Posts Tagged ‘hypomania’
Bipolar Disorder: A Holistic Perspective
Do you experience major mood swings? In this blog posting, you will gain new perspectives on your condition. As well, you will learn about treatment approaches and coping strategies.
I will share some thoughts with you regarding bipolar disorder from four vantage points: biological, psychological, social and spiritual.
I. Biological
Heredity plays a major role in the transmission of bipolar disorder. Although there is much speculation, the biological basis for this condition is not known. Extensive genetic research is being pursued, in an attempt to identify the mechanisms that render an individual vulnerable to this disorder.
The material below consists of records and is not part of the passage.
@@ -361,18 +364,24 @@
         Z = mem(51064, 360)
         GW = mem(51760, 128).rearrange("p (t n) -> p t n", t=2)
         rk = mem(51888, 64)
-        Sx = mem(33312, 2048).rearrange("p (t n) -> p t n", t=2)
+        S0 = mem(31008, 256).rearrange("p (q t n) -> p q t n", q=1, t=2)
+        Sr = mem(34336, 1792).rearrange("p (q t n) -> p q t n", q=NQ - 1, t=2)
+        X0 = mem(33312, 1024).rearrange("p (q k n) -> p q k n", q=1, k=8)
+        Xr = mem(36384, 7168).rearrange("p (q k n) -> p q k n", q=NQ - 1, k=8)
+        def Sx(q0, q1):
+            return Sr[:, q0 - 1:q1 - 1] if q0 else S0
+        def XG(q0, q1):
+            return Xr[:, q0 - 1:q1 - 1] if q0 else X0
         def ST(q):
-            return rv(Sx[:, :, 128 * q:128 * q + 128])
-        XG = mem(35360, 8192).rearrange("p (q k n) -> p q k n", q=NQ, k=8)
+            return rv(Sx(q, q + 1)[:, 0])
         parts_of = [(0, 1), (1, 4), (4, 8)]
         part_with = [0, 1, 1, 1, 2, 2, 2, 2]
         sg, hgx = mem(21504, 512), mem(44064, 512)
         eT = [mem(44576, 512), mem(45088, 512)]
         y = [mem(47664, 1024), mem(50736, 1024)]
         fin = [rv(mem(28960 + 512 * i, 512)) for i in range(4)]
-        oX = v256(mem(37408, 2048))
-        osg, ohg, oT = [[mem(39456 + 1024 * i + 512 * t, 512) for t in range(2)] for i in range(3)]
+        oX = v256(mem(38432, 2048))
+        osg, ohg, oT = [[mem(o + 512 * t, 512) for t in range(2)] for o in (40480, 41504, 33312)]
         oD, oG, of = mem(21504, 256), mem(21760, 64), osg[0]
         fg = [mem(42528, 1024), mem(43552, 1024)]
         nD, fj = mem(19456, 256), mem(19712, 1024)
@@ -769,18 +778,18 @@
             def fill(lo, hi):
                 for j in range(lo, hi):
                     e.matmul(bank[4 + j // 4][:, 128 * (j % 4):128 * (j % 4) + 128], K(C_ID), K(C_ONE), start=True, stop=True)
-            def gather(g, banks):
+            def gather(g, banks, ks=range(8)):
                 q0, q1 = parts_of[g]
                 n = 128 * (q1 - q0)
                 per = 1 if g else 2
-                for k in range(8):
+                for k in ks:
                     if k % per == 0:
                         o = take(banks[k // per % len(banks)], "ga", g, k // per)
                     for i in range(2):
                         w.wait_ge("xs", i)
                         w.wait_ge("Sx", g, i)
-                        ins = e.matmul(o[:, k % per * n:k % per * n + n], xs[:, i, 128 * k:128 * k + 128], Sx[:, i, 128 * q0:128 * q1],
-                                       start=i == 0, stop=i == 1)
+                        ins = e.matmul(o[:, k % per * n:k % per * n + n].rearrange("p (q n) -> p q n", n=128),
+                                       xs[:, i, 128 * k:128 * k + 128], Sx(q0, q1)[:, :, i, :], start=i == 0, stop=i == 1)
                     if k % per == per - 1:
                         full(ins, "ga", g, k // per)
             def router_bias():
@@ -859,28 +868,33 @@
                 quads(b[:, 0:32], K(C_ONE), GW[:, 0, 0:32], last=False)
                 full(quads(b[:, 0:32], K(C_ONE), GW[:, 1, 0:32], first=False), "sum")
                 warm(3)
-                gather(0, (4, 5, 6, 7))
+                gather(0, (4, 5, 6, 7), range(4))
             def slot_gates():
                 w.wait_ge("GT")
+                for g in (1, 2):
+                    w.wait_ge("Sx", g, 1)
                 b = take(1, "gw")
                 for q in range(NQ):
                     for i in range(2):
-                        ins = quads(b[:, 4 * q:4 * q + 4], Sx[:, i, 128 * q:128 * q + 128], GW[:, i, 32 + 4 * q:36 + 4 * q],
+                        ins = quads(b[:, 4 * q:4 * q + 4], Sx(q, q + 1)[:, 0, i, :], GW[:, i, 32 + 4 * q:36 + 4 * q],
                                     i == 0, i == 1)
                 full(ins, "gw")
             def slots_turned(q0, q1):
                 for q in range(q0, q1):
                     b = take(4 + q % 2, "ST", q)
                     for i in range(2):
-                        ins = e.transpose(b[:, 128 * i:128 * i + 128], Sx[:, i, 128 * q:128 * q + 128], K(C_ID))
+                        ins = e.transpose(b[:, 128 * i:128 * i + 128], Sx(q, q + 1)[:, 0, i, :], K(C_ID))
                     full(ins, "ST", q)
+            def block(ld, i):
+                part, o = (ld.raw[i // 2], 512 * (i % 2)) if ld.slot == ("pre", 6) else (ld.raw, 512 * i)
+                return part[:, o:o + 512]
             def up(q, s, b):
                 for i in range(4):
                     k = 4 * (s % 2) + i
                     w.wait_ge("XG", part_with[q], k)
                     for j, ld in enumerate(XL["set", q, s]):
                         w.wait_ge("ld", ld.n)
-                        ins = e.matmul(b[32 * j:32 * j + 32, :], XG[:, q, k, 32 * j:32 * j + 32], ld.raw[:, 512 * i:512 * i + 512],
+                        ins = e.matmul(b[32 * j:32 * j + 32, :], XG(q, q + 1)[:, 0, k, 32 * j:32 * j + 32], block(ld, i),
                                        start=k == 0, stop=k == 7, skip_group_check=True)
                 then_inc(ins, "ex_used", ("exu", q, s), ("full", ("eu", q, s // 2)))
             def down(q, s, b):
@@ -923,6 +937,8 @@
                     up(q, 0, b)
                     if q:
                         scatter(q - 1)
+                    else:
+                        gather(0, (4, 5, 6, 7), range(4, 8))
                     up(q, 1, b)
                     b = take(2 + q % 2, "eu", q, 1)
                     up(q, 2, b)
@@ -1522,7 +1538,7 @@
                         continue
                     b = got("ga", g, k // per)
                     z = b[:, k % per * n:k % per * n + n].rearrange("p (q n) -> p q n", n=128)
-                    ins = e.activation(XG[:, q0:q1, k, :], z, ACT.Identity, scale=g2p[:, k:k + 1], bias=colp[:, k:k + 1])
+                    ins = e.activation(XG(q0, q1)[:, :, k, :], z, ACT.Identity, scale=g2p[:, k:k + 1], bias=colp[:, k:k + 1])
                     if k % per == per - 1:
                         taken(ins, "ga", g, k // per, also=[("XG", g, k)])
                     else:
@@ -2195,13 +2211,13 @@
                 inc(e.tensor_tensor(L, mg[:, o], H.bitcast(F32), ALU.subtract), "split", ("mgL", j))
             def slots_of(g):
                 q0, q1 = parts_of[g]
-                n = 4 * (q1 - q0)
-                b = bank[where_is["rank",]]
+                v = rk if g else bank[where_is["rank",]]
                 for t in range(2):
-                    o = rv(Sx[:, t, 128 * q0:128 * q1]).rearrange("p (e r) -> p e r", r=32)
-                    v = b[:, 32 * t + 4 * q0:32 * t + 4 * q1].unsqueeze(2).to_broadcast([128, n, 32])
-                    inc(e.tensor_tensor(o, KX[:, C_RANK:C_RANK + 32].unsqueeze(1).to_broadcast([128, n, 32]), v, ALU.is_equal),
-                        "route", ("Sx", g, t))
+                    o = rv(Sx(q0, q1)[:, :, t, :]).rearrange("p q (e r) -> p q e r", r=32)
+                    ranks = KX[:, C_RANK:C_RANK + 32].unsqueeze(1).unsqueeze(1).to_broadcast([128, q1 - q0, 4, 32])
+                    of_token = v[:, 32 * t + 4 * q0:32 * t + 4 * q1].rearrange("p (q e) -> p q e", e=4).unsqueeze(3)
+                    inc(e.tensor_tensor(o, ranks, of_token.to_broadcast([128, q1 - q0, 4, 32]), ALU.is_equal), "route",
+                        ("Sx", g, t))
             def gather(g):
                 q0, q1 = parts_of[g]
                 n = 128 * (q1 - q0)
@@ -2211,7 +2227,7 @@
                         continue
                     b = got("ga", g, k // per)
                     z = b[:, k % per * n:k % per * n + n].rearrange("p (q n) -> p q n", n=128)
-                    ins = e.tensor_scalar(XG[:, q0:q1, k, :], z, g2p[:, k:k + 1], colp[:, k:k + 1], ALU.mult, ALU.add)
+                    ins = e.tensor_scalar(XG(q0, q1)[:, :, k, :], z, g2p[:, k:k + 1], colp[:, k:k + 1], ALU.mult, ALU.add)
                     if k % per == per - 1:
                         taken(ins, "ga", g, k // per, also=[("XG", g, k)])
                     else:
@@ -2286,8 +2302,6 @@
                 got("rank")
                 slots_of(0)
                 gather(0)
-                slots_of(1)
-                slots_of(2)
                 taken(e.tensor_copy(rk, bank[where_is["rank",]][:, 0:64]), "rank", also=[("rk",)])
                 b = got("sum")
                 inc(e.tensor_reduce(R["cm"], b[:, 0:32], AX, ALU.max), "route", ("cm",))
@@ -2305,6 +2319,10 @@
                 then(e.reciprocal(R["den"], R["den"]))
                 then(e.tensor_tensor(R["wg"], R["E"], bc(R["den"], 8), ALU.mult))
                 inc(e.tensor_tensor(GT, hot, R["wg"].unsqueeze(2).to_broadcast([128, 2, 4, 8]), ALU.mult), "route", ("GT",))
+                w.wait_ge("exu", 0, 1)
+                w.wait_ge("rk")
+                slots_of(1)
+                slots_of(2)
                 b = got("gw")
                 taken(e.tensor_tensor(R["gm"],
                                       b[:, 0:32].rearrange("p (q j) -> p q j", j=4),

Lithium remains the first line medication for classic bipolar disorder, also known as Bipolar I. This condition is characterized by full blown manic episodes, with or without alternating major depressive episodes. Other forms of bipolar disorder, including Bipolar II (major depressive episodes, alternating with period of hypomania), and rapid cycling bipolar disorder are best treated with an anticonvulsant mood stabilizer, such as Lamictal (lamotrigine). Hypomania is a less severe form of mania.
Bipolar depression usually requires the addition of an antidepressant medication. Extreme mood states can trigger psychotic symptoms, a break with reality. In this case, an antipsychotic medication, e.g. Abilify (aripiprazole), may be necessary.
II. Psychological
From a psychological point of view, bipolar disorder may be viewed as a decreased capacity to regulate emotional states. Affective self regulation is impaired in people with certain personality structures. Narcissism is characterized by unstable oscillations between grandiosity and insecurity. Borderline personalities experience and manifest rapidly shifting, intense affective states.
These personality traits may often be traced back to early childhood experience. Phyllis Greenacre, a child psychoanalyst, wrote that “the infant is seen in the beam of the maternal pathology.” Some mothers are prone to have a split perception of their children. Such mothers (often themselves borderline personalities) will alternately idealize and devalue their children. These children, in turn, will tend to internalize a correspondingly split view of themselves. With the idealization, euphoria and grandiosity may ensue. Devaluation of the self will likely manifest as depression.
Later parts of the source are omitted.